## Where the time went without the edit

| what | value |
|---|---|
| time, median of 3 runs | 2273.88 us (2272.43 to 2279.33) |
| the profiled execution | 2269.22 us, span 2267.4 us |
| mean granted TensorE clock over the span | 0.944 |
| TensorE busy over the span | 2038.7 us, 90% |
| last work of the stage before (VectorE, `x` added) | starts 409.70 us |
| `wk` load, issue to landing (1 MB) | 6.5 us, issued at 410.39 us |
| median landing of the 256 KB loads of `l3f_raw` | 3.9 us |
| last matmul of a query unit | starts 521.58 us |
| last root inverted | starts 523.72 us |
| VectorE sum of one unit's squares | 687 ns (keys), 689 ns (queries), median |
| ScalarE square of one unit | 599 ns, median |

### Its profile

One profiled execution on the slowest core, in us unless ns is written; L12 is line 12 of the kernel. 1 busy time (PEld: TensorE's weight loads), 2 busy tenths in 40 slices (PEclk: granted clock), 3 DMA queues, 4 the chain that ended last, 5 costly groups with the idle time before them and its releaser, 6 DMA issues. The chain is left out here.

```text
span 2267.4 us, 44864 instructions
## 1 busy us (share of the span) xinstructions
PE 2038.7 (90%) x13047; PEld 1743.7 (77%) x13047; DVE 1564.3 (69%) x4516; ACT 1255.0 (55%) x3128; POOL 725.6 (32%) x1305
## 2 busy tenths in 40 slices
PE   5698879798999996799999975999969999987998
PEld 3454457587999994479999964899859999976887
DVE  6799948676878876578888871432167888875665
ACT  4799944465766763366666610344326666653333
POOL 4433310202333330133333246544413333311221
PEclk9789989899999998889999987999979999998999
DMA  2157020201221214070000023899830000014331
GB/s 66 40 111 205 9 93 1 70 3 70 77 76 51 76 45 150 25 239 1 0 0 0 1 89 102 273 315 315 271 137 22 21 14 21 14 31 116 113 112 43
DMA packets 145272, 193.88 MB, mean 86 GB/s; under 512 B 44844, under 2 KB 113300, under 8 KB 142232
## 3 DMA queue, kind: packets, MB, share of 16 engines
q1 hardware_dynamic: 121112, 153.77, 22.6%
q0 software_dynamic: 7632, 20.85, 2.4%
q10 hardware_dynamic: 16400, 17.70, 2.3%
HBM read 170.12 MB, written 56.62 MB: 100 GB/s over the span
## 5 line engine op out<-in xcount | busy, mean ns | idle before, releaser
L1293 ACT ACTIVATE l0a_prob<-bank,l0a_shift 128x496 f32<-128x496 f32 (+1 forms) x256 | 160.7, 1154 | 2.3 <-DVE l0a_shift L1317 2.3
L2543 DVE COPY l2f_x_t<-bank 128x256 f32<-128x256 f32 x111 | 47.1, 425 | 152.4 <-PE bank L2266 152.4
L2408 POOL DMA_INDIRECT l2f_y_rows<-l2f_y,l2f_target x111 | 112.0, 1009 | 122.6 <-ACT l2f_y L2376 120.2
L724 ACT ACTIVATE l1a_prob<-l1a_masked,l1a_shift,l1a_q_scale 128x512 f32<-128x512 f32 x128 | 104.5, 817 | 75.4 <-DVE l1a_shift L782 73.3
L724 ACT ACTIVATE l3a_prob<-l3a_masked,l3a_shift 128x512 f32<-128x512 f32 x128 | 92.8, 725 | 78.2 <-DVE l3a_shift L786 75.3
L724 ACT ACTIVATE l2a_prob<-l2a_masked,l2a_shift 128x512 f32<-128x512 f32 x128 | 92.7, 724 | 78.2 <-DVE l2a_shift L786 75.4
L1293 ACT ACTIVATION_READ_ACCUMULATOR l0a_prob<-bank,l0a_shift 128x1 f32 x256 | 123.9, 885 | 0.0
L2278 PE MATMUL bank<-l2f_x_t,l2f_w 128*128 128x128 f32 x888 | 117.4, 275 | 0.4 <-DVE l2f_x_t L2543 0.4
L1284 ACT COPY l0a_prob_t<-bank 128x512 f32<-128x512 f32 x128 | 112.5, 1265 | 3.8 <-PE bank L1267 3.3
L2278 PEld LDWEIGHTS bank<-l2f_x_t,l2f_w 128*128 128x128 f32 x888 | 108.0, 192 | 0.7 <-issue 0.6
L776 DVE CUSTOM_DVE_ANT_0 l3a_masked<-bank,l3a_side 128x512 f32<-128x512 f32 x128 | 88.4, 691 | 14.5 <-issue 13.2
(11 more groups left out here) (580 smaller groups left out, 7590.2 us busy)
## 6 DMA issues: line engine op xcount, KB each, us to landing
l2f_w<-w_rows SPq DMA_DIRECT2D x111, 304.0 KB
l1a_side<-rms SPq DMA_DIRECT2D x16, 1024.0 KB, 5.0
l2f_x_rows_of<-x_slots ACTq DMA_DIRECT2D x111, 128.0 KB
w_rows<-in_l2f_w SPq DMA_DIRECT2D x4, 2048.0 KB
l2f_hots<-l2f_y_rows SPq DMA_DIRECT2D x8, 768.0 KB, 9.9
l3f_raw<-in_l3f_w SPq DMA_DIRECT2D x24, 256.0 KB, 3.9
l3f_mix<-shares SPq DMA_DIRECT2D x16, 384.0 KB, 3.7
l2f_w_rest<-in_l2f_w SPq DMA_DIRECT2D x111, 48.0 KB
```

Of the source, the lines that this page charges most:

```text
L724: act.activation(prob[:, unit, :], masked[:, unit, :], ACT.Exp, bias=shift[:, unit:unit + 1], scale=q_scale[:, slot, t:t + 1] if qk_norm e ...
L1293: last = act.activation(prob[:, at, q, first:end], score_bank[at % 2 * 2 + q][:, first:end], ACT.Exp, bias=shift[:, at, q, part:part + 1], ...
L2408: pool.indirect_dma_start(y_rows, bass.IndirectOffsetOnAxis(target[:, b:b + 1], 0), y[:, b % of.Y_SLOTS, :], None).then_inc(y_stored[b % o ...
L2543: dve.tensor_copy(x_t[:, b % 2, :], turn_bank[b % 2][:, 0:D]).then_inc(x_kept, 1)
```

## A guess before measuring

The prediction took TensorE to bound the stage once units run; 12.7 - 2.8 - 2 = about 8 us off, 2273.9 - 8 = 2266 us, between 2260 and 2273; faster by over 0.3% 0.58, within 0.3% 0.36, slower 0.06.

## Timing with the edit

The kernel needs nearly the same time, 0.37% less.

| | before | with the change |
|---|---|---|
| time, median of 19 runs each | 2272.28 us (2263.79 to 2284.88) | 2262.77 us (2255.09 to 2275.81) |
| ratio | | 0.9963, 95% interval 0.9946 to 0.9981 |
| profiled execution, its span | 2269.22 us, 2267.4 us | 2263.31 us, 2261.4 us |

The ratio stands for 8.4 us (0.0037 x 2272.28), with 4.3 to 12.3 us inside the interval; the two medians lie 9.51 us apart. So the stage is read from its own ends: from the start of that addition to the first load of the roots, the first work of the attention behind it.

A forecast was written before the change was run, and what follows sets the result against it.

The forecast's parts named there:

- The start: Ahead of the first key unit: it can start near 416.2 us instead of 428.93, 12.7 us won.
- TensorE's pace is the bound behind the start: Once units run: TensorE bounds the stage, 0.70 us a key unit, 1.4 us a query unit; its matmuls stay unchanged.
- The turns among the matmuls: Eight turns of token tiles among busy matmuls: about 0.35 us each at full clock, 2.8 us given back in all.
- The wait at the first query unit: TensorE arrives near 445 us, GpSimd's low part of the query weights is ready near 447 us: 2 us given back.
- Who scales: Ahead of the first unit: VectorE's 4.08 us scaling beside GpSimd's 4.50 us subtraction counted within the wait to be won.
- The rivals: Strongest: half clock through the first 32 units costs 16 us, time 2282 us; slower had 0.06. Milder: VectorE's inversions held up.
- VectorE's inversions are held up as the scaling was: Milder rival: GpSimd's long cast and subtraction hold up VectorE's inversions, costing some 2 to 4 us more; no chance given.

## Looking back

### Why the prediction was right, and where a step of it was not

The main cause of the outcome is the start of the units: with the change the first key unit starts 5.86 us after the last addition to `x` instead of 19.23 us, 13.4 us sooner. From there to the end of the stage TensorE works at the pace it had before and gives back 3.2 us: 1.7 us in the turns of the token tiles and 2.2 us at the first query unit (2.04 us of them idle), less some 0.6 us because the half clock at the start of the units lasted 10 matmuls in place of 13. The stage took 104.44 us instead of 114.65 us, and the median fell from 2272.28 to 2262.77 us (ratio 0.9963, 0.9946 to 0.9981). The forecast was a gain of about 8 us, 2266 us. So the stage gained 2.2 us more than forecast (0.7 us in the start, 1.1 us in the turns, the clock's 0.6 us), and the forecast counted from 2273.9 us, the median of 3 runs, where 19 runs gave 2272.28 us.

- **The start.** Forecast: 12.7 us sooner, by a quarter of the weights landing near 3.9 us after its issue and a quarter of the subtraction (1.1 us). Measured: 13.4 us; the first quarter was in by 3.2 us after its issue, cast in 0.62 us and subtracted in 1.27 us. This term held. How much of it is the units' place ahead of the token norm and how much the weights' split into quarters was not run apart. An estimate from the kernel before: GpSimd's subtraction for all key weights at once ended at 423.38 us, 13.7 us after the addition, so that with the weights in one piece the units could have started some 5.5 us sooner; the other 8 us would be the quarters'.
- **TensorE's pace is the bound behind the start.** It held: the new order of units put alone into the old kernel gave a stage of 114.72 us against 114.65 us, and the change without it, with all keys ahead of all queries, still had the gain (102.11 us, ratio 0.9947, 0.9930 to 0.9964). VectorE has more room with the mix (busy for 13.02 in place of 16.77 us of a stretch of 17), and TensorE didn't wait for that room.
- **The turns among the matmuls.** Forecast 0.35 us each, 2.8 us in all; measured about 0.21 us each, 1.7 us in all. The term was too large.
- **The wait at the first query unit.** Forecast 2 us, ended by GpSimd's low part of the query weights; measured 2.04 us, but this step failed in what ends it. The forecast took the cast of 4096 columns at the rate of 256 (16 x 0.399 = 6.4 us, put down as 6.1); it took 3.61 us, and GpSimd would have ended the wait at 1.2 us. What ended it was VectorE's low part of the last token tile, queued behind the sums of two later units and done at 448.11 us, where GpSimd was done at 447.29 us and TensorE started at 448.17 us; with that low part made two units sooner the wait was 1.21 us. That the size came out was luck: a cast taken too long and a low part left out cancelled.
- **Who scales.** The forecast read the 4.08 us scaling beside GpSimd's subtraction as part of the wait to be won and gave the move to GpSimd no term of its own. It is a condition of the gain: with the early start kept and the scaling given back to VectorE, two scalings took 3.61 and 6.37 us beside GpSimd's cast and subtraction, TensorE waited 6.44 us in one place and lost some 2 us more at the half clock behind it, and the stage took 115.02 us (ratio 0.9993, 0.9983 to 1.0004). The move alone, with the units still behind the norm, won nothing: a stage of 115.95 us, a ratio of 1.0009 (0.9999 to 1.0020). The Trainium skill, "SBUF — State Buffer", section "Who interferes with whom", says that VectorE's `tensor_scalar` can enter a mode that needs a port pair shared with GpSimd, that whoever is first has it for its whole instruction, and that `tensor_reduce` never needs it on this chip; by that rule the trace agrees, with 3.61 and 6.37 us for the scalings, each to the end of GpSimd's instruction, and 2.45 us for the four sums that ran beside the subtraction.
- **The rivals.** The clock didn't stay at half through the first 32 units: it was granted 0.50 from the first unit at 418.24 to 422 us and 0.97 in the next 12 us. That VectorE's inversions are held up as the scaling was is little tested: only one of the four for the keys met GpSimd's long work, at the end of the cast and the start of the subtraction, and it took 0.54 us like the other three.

######

* **Problem requirements**:
Print only what lies in the material above starting at the line with "what | value |" and ending at the line with "410.39 us |", every line exactly as given.

* **Solved exercise**:
| what | value |
|---|---|
| time, median of 3 runs | 2273.88 us (2272.43 to 2279.33) |
| the profiled execution | 2269.22 us, span 2267.4 us |
| mean granted TensorE clock over the span | 0.944 |
| TensorE busy over the span | 2038.7 us, 90% |
| last work of the stage before (VectorE, `x` added) | starts 409.70 us |
| `wk` load, issue to landing (1 MB) | 6.5 us, issued at 410.39 us |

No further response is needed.